In this respect, the respondent Government indicate that the competent Turkish authorities will be informed of the applicant’s state of health and that a list of the required medical treatment will be sent to these authorities (see paragraph 36 of the judgment). The majority is satisfied with this undertaking by the respondent Government (see paragraph 49).
In my opinion, such an undertaking is insufficient to remove the risk of ill-treatment in Turkey.
Although I am hesitant to use the term, I believe that the applicant, as a person suffering from severe schizophrenia and unable to live on his own, must be considered extremely vulnerable (see, mutatis mutandis, G. v. France, no. 27244/09, § 77, 23 February 2012). The applicant thus belongs to a category of persons requiring “special protection” (compare Oršuš and Others v. Croatia [GC], no. 15766/03, § 147, ECHR 2010; M.S.S. v. Belgium and Greece [GC], no. 30696/09, § 251, ECHR 2011; and Tarakhel v. Switzerland [GC], no. 29217/12, § 118, ECHR 2014 (extracts)).
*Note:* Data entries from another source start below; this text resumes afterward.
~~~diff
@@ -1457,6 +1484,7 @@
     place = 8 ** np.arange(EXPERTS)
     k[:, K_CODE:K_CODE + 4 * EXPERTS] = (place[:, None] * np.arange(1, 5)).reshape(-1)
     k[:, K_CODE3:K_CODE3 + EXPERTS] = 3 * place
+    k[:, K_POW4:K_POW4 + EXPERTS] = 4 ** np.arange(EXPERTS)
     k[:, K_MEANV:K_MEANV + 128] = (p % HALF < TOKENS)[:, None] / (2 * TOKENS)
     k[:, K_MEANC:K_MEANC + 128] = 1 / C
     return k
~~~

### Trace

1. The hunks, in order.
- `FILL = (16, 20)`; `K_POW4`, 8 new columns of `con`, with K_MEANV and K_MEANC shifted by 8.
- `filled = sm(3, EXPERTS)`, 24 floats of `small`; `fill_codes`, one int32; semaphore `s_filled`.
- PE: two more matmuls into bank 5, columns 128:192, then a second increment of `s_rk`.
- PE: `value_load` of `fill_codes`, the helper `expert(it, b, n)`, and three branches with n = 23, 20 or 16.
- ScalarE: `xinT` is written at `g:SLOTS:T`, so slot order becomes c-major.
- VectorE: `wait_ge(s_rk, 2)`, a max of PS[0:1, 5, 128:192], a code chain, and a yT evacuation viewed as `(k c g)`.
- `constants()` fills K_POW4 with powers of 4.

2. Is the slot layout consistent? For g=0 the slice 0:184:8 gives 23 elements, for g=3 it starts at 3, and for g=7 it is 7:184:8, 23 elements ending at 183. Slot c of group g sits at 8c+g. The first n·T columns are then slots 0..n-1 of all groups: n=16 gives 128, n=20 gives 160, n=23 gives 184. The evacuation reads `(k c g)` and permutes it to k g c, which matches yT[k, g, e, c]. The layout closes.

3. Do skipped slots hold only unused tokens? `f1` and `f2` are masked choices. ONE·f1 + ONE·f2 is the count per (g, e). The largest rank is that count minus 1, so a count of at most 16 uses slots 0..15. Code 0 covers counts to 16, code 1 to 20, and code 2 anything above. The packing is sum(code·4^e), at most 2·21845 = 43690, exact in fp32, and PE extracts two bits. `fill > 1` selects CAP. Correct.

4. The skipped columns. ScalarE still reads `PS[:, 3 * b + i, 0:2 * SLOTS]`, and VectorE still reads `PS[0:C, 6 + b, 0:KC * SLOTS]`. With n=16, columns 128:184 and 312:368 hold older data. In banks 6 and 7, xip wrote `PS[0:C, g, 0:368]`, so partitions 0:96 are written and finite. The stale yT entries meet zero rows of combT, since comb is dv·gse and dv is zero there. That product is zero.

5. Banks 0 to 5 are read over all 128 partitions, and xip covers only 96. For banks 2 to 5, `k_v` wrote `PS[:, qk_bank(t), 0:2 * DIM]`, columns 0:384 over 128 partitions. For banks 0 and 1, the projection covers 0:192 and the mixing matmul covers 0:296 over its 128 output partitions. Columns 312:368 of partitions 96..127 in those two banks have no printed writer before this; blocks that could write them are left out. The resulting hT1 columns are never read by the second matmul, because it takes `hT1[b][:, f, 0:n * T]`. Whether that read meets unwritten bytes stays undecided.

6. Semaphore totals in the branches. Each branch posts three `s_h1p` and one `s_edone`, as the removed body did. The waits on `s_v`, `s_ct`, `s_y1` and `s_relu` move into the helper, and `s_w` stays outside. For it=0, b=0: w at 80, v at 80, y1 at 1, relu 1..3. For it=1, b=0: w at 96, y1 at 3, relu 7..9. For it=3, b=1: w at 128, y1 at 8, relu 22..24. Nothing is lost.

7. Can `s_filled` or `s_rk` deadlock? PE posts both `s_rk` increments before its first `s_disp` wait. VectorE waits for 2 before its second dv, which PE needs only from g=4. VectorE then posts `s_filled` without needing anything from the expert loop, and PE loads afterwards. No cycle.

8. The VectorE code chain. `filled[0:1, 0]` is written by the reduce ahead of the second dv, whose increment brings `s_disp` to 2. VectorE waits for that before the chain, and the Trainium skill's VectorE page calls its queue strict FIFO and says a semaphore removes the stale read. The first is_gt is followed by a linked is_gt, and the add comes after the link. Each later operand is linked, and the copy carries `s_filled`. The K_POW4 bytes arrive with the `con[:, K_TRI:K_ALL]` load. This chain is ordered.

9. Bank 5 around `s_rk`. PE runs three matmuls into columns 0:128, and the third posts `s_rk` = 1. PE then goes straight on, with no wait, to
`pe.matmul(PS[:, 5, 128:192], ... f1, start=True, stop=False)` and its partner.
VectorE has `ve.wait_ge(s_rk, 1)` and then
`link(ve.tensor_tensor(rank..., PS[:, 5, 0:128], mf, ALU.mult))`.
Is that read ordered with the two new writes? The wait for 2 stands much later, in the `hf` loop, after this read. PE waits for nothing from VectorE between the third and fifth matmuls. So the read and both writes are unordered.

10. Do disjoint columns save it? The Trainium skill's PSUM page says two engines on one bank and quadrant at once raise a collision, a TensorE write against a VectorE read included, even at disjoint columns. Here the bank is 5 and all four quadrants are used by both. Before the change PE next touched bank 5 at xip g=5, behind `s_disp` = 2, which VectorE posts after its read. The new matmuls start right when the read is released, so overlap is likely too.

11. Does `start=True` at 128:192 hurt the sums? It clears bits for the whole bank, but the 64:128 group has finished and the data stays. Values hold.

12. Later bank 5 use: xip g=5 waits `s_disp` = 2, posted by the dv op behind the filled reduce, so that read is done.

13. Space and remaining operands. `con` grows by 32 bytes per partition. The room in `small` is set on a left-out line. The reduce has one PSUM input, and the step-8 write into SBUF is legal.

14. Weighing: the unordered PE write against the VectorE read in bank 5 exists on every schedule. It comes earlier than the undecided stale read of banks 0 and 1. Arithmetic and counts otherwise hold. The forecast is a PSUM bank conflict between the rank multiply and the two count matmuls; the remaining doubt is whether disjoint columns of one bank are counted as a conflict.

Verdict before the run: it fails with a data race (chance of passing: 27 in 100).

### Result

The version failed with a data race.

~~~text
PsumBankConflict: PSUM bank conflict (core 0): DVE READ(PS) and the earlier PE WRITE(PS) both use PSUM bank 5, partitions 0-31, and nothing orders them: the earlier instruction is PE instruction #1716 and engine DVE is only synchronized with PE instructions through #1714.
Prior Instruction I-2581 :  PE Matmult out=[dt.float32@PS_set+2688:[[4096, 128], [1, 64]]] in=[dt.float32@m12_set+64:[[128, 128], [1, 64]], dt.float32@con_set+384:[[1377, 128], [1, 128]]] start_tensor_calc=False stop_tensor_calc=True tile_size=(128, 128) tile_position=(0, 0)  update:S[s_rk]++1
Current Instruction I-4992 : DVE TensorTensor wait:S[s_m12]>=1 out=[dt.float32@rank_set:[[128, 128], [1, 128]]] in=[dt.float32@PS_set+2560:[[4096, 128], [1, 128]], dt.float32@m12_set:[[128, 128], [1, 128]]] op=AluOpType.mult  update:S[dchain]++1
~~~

With respect to such a person, I find it incumbent on the Swiss authorities to obtain some sort of assurances from the Turkish authorities that, on arrival in Turkey, the applicant will receive the special protection required by his condition (compare Tarakhel, cited above, § 120).
There is no indication, however, that the Turkish authorities — or anyone else — will take the applicant into their care (compare D. v. the United Kingdom, cited above, § 52). There is no guarantee that the applicant will receive treatment compatible with Article 3, not even through a statement of intent by the Turkish authorities or the putting in place of practical arrangements with them (compare, albeit in a very different context, Čonka v. Belgium, no. 51564/99, § 83, ECHR 2002-I).
5. Having regard, on the one hand, to the applicant’s condition and his extended absence from his country of origin and, on the other, to the minimal concern by the Swiss authorities for the medical assistance to be effectively received by the applicant upon arrival in Turkey, I consider that the expulsion of the applicant would expose him to a real risk of being subjected to inhuman treatment. Accordingly, in the given circumstances, his expulsion would in my opinion amount to a violation of Article 3.
1 I have no problem with the conclusion that there would be no breach of Article 2.
2 For a (much) less serious case of mental illness (depression and anxiety disorders), see S.B. v. Finland (dec.), no. 17200/11, 24 June 2014.